> **Your task**:
Return the entries below precisely, omitting nothing.

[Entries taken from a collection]
*** Block opens ***

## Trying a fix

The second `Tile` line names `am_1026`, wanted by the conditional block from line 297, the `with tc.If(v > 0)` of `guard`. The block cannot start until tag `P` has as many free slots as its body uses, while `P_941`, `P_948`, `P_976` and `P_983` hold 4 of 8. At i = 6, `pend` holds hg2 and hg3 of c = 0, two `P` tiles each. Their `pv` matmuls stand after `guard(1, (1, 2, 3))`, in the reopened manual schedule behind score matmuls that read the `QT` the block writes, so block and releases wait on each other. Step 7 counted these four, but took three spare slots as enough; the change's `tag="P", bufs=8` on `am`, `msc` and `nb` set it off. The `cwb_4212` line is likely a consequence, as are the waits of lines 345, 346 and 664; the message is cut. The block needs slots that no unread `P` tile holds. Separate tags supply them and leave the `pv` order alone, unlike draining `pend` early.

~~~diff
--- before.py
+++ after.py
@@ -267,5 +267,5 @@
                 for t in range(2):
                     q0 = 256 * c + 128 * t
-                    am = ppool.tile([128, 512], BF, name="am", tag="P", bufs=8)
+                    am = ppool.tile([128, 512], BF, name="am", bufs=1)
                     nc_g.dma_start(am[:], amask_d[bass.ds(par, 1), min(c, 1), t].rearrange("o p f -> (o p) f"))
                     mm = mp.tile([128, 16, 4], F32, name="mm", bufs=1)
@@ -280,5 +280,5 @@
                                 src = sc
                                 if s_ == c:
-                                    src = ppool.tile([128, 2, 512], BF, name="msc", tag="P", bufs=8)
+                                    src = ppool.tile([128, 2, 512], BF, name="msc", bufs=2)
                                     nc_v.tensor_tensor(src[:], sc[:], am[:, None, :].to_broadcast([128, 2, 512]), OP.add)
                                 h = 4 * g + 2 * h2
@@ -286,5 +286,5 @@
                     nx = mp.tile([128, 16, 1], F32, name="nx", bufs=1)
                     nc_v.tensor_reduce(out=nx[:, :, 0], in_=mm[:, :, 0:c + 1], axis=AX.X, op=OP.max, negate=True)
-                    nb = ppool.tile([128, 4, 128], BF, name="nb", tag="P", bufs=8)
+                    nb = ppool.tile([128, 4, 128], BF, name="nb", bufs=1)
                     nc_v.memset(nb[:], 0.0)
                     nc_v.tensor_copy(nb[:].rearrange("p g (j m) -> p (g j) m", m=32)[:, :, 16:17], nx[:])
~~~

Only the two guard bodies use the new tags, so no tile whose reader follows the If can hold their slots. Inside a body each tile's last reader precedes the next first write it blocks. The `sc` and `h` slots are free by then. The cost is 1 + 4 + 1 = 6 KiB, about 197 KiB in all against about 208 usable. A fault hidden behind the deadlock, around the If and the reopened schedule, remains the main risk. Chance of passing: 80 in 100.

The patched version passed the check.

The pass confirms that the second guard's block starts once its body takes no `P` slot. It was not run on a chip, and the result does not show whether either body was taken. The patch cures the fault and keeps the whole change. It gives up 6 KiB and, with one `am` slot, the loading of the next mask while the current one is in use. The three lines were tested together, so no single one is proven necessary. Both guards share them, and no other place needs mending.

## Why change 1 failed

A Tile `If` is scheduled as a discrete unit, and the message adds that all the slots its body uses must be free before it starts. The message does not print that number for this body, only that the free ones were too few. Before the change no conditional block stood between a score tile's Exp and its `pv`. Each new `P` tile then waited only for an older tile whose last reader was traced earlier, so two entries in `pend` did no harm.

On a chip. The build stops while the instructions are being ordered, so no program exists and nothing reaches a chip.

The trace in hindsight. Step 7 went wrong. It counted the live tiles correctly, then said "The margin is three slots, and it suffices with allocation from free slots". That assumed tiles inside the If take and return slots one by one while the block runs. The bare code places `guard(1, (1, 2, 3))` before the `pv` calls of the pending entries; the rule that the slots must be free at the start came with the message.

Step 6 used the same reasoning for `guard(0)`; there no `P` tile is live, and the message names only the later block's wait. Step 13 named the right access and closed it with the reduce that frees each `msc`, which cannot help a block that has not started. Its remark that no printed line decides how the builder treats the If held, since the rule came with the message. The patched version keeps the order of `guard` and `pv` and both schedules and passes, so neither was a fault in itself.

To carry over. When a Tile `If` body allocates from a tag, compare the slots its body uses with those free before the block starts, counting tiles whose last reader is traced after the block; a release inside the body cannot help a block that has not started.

*** Block closes ***

> **Answer to this task**:
## Trying a fix

The second `Tile` line names `am_1026`, wanted by the conditional block from line 297, the `with tc.If(v > 0)` of `guard`. The block cannot start until tag `P` has as many free slots as its body uses, while `P_941`, `P_948`, `P_976` and `P_983` hold 4 of 8. At i = 6, `pend` holds hg2 and hg3 of c = 0, two `P` tiles each. Their `pv` matmuls stand after `guard(1, (1, 2, 3))`, in the reopened manual schedule behind score matmuls that read the `QT` the block writes, so block and releases wait on each other. Step 7 counted these four, but took three spare slots as enough; the change's `tag="P", bufs=8` on `am`, `msc` and `nb` set it off. The `cwb_4212` line is likely a consequence, as are the waits of lines 345, 346 and 664; the message is cut. The block needs slots that no unread `P` tile holds. Separate tags supply them and leave the `pv` order alone, unlike draining `pend` early.

~~~diff
--- before.py
+++ after.py
@@ -267,5 +267,5 @@
                 for t in range(2):
                     q0 = 256 * c + 128 * t
-                    am = ppool.tile([128, 512], BF, name="am", tag="P", bufs=8)
+                    am = ppool.tile([128, 512], BF, name="am", bufs=1)
                     nc_g.dma_start(am[:], amask_d[bass.ds(par, 1), min(c, 1), t].rearrange("o p f -> (o p) f"))
                     mm = mp.tile([128, 16, 4], F32, name="mm", bufs=1)
@@ -280,5 +280,5 @@
                                 src = sc
                                 if s_ == c:
-                                    src = ppool.tile([128, 2, 512], BF, name="msc", tag="P", bufs=8)
+                                    src = ppool.tile([128, 2, 512], BF, name="msc", bufs=2)
                                     nc_v.tensor_tensor(src[:], sc[:], am[:, None, :].to_broadcast([128, 2, 512]), OP.add)
                                 h = 4 * g + 2 * h2
@@ -286,5 +286,5 @@
                     nx = mp.tile([128, 16, 1], F32, name="nx", bufs=1)
                     nc_v.tensor_reduce(out=nx[:, :, 0], in_=mm[:, :, 0:c + 1], axis=AX.X, op=OP.max, negate=True)
-                    nb = ppool.tile([128, 4, 128], BF, name="nb", tag="P", bufs=8)
+                    nb = ppool.tile([128, 4, 128], BF, name="nb", bufs=1)
                     nc_v.memset(nb[:], 0.0)
                     nc_v.tensor_copy(nb[:].rearrange("p g (j m) -> p (g j) m", m=32)[:, :, 16:17], nx[:])
~~~

Only the two guard bodies use the new tags, so no tile whose reader follows the If can hold their slots. Inside a body each tile's last reader precedes the next first write it blocks. The `sc` and `h` slots are free by then. The cost is 1 + 4 + 1 = 6 KiB, about 197 KiB in all against about 208 usable. A fault hidden behind the deadlock, around the If and the reopened schedule, remains the main risk. Chance of passing: 80 in 100.

The patched version passed the check.

The pass confirms that the second guard's block starts once its body takes no `P` slot. It was not run on a chip, and the result does not show whether either body was taken. The patch cures the fault and keeps the whole change. It gives up 6 KiB and, with one `am` slot, the loading of the next mask while the current one is in use. The three lines were tested together, so no single one is proven necessary. Both guards share them, and no other place needs mending.

## Why change 1 failed

A Tile `If` is scheduled as a discrete unit, and the message adds that all the slots its body uses must be free before it starts. The message does not print that number for this body, only that the free ones were too few. Before the change no conditional block stood between a score tile's Exp and its `pv`. Each new `P` tile then waited only for an older tile whose last reader was traced earlier, so two entries in `pend` did no harm.

On a chip. The build stops while the instructions are being ordered, so no program exists and nothing reaches a chip.

The trace in hindsight. Step 7 went wrong. It counted the live tiles correctly, then said "The margin is three slots, and it suffices with allocation from free slots". That assumed tiles inside the If take and return slots one by one while the block runs. The bare code places `guard(1, (1, 2, 3))` before the `pv` calls of the pending entries; the rule that the slots must be free at the start came with the message.

Step 6 used the same reasoning for `guard(0)`; there no `P` tile is live, and the message names only the later block's wait. Step 13 named the right access and closed it with the reduce that frees each `msc`, which cannot help a block that has not started. Its remark that no printed line decides how the builder treats the If held, since the rule came with the message. The patched version keeps the order of `guard` and `pv` and both schedules and passes, so neither was a fault in itself.

To carry over. When a Tile `If` body allocates from a tag, compare the slots its body uses with those free before the block starts, counting tiles whose last reader is traced after the block; a release inside the body cannot help a block that has not started.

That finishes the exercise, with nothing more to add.